Lyn Dickinson, Pottsville
According to the NSW Government North Coast Regional Plan, it was always intended that the Tweed Heads hospital be refurbished, retained and expanded, not to that a new one be built on an alternative site.
Tweed Shire Council is totally opposed to the Cudgen site and wants to retain the current site. Greens Mayor Katie Milne is working tirelessly to retain and expand the current hospital. Council has called for an investigation into the site selection process.
So why is the National Party pushing for a new hospital in a rural location close to a beachside village? Could it be that there are plans to develop the whole area as a regional centre with Gold Coast style development? If a hospital is built on the Cudgen site, it is one step closer for the adjacent farmland to lose ‘state significant’ status, then it would be open slather to development.

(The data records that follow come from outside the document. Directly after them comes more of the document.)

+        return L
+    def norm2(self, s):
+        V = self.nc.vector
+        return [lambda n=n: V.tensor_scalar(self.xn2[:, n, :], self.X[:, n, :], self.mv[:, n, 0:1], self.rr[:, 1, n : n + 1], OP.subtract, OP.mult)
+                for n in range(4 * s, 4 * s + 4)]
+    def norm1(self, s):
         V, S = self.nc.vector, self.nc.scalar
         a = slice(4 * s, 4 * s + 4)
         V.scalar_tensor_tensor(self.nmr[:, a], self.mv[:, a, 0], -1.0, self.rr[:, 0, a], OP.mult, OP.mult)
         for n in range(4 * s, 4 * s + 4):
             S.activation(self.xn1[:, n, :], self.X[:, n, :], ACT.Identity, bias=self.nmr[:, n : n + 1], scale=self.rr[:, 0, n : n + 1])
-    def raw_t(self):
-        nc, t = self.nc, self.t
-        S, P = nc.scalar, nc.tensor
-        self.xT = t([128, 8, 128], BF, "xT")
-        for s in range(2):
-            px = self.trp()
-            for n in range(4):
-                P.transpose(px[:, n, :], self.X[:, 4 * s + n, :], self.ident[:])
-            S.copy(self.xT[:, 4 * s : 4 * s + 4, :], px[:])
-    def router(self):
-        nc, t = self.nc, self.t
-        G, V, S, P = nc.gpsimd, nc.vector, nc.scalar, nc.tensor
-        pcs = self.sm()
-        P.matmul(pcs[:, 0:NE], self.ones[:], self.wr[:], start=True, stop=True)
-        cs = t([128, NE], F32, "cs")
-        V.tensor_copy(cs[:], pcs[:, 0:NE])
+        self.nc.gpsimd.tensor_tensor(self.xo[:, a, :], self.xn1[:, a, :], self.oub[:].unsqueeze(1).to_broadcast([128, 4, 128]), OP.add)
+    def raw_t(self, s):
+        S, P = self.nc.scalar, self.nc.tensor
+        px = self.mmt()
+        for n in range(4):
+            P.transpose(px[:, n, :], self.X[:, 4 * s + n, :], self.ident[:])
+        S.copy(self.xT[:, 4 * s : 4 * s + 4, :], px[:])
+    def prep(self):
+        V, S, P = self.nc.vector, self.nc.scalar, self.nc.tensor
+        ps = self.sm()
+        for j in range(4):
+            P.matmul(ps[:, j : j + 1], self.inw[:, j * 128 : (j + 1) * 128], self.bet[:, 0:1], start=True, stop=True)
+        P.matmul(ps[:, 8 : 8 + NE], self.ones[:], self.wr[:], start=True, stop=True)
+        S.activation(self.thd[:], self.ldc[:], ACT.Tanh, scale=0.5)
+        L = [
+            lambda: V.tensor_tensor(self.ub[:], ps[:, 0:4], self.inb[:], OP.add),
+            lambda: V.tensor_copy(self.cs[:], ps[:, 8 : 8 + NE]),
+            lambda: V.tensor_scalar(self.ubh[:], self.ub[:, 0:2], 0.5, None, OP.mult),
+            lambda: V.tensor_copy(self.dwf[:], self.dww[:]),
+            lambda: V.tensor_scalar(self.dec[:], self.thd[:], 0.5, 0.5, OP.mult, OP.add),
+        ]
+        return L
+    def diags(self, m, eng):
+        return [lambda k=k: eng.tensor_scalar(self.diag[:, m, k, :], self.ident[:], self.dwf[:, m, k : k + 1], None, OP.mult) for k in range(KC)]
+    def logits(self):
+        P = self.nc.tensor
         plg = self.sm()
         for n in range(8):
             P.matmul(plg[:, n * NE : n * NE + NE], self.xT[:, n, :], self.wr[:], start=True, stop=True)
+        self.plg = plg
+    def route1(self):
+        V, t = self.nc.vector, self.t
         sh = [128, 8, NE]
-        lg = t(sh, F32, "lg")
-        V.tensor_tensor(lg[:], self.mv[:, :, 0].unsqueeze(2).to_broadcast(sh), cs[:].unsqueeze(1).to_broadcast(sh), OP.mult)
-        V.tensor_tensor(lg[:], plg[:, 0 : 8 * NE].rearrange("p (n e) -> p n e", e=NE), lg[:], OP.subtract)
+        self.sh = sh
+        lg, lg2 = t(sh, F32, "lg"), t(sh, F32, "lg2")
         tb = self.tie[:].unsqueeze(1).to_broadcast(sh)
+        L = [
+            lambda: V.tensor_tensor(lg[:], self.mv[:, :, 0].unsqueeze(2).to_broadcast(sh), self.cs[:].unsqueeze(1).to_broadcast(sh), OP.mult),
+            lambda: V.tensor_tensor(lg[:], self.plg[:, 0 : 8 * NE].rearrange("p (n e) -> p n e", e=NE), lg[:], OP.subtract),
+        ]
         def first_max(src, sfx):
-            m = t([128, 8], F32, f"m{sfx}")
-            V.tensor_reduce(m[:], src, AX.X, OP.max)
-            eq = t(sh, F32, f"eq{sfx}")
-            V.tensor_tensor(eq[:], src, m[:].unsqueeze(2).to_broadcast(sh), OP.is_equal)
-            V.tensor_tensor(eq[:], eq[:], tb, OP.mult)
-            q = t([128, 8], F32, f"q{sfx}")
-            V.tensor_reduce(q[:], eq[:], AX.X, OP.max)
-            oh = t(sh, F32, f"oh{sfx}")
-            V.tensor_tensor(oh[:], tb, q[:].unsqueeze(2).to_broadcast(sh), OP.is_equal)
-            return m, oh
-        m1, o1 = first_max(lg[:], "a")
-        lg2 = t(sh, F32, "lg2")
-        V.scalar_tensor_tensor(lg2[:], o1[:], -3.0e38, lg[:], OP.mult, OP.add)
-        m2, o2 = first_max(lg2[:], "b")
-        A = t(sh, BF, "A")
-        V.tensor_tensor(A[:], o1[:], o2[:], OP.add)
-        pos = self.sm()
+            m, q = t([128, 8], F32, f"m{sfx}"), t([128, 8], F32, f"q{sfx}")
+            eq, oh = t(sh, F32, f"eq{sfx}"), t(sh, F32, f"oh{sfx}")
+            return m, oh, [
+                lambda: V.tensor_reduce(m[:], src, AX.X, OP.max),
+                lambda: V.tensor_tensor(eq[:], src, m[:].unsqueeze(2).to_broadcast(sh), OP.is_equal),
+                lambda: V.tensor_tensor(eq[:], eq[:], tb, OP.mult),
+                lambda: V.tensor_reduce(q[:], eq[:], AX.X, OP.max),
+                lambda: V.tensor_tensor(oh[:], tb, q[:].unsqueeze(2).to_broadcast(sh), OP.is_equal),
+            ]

Doctors are calling out for a major regional hospital to provide the medical needs of a growing population. The Gold Coast hospital cost $1.8 billion, but the Cudgen hospital is estimated to cost $534 million. So does this mean that at about a third of the cost we can expect about a third of the size of the Gold Coast hospital?

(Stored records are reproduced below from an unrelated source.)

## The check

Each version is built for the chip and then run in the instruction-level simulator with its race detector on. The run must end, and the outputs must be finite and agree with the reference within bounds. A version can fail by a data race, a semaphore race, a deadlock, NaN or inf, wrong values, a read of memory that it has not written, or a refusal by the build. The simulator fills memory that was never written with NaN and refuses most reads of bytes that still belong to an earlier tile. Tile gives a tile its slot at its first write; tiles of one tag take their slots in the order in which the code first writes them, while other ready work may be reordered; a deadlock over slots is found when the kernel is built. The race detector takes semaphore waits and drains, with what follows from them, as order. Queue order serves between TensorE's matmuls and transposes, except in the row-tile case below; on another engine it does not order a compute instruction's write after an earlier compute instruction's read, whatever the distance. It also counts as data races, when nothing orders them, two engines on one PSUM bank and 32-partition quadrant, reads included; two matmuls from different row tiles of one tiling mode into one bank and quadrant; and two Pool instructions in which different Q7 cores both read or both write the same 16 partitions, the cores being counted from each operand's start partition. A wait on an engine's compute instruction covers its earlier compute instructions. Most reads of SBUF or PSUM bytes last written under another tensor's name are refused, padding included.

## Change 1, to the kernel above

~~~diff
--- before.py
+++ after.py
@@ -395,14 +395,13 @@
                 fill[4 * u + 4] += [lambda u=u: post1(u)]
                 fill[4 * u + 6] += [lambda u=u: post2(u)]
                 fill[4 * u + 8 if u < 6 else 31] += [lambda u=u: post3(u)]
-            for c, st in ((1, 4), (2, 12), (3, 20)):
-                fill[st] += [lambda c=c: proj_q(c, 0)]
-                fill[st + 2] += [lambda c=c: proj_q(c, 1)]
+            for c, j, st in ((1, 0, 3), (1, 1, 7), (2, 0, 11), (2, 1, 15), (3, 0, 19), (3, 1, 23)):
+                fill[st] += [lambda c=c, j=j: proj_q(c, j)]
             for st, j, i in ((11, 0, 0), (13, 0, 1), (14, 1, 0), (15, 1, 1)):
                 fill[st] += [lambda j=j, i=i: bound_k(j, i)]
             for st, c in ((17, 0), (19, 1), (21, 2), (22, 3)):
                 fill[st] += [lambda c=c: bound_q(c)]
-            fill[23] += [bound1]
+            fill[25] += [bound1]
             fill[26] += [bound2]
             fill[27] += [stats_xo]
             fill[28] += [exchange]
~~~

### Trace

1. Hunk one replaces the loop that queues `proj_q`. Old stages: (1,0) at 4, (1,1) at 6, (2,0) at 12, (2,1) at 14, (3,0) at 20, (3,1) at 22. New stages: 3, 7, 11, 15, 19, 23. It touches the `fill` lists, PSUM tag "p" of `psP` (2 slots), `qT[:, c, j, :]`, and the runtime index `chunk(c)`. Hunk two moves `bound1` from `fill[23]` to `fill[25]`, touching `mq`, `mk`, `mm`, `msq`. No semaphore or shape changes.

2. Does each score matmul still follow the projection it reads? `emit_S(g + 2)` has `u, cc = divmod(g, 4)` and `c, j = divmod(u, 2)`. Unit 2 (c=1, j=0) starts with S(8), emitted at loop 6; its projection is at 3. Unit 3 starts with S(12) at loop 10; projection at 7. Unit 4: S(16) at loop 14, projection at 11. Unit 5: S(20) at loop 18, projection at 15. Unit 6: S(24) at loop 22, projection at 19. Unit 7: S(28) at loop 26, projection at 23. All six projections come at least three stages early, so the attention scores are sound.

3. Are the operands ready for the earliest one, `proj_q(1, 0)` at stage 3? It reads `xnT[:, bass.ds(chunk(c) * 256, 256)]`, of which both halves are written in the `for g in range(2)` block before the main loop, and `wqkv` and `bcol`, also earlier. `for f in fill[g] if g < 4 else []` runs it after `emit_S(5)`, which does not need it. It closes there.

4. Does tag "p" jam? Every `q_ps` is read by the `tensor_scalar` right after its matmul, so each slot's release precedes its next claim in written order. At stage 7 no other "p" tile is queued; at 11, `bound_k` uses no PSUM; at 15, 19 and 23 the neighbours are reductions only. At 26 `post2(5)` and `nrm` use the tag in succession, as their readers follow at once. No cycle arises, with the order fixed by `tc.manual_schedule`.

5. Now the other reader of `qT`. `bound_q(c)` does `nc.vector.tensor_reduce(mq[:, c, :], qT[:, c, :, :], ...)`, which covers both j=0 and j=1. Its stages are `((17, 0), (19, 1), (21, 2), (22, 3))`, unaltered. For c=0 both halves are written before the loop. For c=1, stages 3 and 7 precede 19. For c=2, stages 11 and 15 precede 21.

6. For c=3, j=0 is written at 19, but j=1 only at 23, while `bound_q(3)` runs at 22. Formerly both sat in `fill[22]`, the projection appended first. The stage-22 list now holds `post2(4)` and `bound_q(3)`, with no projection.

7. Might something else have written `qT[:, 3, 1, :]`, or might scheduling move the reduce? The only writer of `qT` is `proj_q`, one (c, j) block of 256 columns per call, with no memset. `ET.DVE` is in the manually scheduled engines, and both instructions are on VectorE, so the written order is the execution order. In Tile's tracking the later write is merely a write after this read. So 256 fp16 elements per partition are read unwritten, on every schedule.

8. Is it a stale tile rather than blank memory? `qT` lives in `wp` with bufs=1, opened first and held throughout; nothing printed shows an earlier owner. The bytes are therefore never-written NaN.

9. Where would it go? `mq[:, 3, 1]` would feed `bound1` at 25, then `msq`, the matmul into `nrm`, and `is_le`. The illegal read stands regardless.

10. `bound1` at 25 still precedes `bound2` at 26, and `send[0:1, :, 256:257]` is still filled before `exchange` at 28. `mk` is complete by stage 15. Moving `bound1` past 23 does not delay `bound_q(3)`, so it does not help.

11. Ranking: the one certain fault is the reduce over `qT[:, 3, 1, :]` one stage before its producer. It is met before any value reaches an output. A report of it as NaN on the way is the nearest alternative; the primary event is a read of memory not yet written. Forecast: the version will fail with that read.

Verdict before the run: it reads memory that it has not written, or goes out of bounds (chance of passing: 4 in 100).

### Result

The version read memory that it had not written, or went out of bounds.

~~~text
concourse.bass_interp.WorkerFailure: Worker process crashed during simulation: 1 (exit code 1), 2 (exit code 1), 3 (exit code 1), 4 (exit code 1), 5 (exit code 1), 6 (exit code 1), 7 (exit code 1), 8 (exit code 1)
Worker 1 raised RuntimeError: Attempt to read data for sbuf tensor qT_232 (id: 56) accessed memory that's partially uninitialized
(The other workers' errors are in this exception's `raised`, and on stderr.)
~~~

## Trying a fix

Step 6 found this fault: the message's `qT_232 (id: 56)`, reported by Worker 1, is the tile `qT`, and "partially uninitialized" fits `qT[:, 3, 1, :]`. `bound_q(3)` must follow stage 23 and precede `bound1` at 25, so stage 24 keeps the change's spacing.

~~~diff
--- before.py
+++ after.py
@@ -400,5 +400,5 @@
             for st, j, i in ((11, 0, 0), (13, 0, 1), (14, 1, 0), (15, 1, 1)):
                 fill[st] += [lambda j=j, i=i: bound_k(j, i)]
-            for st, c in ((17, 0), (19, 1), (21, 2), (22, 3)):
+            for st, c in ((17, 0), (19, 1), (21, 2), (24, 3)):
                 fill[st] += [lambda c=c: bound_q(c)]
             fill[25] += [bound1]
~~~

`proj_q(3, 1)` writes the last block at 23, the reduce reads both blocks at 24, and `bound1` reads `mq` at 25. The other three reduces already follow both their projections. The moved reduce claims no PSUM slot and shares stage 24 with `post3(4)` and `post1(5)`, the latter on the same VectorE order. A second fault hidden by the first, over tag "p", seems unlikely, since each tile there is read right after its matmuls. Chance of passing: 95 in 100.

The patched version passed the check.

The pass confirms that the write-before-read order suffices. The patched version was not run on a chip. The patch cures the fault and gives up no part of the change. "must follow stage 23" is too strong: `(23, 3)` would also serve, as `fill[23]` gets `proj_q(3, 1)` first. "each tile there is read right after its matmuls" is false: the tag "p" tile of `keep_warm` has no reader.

Labor is claiming they will build a new hospital at Kings Forest and retain the current hospital. They have failed to say whether either site will be a major regional hospital or what funding would be allocated to it. There is only one way in and one way out for the 10,000 people planned for Kings Forest, ie Tweed Coast Road. Add a hospital into the mix, and it will be a traffic nightmare.
Greens health policy is that everyone has the right to timely, quality health care. The fairest, most efficient way to achieve this is a well-resourced public system. They are committed to retaining and expanding the current site and ensuring that the amenity of the Cudgen and Kingscliff communities is not destroyed. With climate change becoming an ever-increasing threat to the viability of farmland to the west, it is more important than ever that we retain our fertile red coastal soil for agriculture.